Correlation studies between cytokines expressed in islets and autoimmune diabetes development in NOD mice and BB rats have demonstrated that beta-cell destructive insulitis is associated with increased expression of proinflammatory cytokines (IL-1, TNF alpha, and IFN alpha) and type 1 cytokines (IFN gamma, TNF beta, IL-2 and IL-12), whereas non-destructive (benign) insulitis is associated with increased expression of type 2 cytokines (IL-4 and IL-10) and the type 3 cytokine (TGF beta). Cytokines (IL-1, TNF alpha, TNF beta and IFN gamma) may be directly cytotoxic to beta-cells by inducing nitric oxide and oxygen free radicals in the beta-cells. In addition, cytokines may sensitize beta-cells to T-cell-mediated cytotoxicity in vivo by upregulating MHC class I expression on the beta-cells (an action of IFN gamma), and inducing Fas (CD95) expression on beta-cells (actions of IL-1, and possibly TNF alpha and IFN gamma). Transgenic expression of cytokines in beta-cells of non-diabetes-prone mice and NOD mice has suggested pathogenic roles for IFN alpha, IFN gamma, IL-2 and IL-10 in insulin-dependent diabetes mellitus (IDDM) development, and protective roles for IL-4, IL-6 and TNF alpha. Systemic administrations of a wide variety of cytokines can prevent IDDM development in NOD mice and/or BB rats; however, a given cytokine may retard or accelerate IDDM development, depending on the dose and frequency of administration, and the age and the diabetes-prone animal model studied (NOD mouse or BB rat). Islet-reactive CD4+ T-cell lines and clones that adoptively transfer IDDM into young NOD mice have a Th1 phenotype (IFN gamma-producing), but other islet-specific Th1 clones that produce TGF beta can adoptively transfer protection against IDDM in NOD mice. NOD mice with targeted deletions of IL-12 and IFN gamma genes still develop IDDM, albeit delayed and slightly less often. In contrast, post-natal deletions of IL-12 and IFN gamma, also IL-1, TNF alpha, IL-2, and IL-6--by systemic administrations of neutralizing antibodies, soluble receptors and receptor antagonists, and receptor-targeted cytotoxic drugs--significantly decrease IDDM incidence in NOD mice and/or BB rats. These cytokine deletion studies have provided the best evidence for pathologic roles for proinflammatory cytokines (IL-1, TNF alpha, and IL-6) and type 1 cytokines (IFN gamma, IL-2 and IL-12) in IDDM development.

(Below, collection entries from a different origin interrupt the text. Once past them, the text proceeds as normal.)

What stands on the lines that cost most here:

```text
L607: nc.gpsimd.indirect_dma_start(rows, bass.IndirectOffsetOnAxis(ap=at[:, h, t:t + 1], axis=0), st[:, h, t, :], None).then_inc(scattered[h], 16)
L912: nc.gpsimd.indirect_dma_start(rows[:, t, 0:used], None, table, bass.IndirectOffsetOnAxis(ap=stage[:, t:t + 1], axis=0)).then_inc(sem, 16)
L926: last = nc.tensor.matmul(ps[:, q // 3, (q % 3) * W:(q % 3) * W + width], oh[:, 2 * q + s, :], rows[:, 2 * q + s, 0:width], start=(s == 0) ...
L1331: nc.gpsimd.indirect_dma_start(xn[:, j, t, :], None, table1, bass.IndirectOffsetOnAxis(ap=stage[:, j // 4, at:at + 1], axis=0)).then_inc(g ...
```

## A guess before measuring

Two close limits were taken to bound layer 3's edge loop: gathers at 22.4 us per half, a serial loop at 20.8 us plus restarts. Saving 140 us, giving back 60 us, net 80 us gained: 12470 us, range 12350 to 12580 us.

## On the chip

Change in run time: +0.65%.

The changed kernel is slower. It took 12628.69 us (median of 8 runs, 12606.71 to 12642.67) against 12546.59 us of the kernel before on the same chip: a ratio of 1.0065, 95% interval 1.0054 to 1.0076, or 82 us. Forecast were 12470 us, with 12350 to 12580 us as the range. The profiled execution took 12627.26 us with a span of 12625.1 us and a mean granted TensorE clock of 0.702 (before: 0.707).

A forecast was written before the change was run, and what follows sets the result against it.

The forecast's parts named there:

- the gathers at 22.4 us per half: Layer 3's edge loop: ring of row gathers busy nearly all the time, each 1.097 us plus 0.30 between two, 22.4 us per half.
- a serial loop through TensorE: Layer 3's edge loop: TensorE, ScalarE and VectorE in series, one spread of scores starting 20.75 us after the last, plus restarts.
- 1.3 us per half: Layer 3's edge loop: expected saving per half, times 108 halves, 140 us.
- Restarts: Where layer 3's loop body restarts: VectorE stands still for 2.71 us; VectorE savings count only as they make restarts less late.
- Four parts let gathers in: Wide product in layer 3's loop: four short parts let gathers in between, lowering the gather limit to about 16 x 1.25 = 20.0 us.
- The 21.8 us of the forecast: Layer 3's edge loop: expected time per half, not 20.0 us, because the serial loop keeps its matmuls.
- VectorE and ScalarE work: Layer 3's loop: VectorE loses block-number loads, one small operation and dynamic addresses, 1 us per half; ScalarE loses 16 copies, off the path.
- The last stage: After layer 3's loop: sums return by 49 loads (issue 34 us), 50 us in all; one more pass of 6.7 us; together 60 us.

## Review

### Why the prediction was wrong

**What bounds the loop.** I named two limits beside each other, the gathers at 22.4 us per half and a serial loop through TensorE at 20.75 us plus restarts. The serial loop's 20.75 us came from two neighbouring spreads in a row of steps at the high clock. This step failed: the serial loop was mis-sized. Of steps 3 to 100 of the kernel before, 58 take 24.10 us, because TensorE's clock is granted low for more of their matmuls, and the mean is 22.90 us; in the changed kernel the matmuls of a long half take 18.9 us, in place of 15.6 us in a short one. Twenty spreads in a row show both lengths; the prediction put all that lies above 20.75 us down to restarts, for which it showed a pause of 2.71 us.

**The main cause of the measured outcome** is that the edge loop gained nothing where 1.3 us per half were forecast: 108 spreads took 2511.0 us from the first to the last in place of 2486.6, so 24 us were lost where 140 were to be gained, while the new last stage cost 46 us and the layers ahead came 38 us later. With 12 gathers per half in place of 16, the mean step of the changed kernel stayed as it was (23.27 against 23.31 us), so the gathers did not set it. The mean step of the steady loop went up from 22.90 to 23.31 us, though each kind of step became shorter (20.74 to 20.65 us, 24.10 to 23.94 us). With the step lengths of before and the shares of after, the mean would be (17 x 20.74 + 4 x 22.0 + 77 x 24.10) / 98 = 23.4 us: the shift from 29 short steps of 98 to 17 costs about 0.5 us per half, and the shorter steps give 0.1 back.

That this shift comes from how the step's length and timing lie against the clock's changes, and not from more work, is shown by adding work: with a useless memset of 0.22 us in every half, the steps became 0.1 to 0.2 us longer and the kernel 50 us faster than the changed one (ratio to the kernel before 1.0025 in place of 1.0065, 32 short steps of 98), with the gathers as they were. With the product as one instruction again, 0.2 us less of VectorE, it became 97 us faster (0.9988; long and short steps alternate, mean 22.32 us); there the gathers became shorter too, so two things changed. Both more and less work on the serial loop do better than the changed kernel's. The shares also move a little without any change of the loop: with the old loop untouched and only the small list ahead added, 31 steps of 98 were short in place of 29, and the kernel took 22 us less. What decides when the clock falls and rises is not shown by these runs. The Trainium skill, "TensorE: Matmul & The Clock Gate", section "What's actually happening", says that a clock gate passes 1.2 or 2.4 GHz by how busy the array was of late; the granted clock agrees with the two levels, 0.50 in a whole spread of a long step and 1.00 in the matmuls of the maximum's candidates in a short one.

对非肥胖型糖尿病(NOD)小鼠和BB大鼠胰岛中表达的细胞因子与自身免疫性糖尿病发展之间的相关性研究表明,β细胞破坏性胰岛炎与促炎细胞因子(IL-1、TNFα和IFNα)及1型细胞因子(IFNγ、TNFβ、IL-2和IL-12)表达增加有关,而非破坏性(良性)胰岛炎与2型细胞因子(IL-4和IL-10)及3型细胞因子(TGFβ)表达增加有关。细胞因子(IL-1、TNFα、TNFβ和IFNγ)可通过在β细胞中诱导一氧化氮和氧自由基而直接对β细胞产生细胞毒性。此外,细胞因子可通过上调β细胞上的MHC I类分子表达(IFNγ的作用)以及诱导β细胞上Fas(CD95)表达(IL-1的作用,可能还有TNFα和IFNγ的作用),使β细胞在体内对T细胞介导的细胞毒性敏感。在非糖尿病易患小鼠和NOD小鼠的β细胞中细胞因子的转基因表达提示IFNα、IFNγ、IL-2和IL-10在胰岛素依赖型糖尿病(IDDM)发展中起致病作用,而IL-4、IL-6和TNFα起保护作用。全身性给予多种细胞因子可预防NOD小鼠和/或BB大鼠发生IDDM;然而,根据给药剂量和频率以及所研究的年龄和糖尿病易患动物模型(NOD小鼠或BB大鼠),某一特定细胞因子可能延缓或加速IDDM的发展。能将IDDM过继转移给年轻NOD小鼠的胰岛反应性CD4+T细胞系和克隆具有Th1表型(产生IFNγ),但其他产生TGFβ的胰岛特异性Th1克隆可过继转移对NOD小鼠IDDM的保护作用。IL-12和IFNγ基因靶向缺失的NOD小鼠仍会发生IDDM,尽管有所延迟且发生率略低。相反,通过全身性给予中和抗体、可溶性受体和受体拮抗剂以及受体靶向细胞毒性药物,在出生后缺失IL-12和IFNγ,以及IL-1、TNFα、IL-2和IL-6,可显著降低NOD小鼠和/或BB大鼠的IDDM发生率。这些细胞因子缺失研究为促炎细胞因子(IL-1、TNFα和IL-6)及1型细胞因子(IFNγ、IL-2和IL-12)在IDDM发展中的病理作用提供了最佳证据。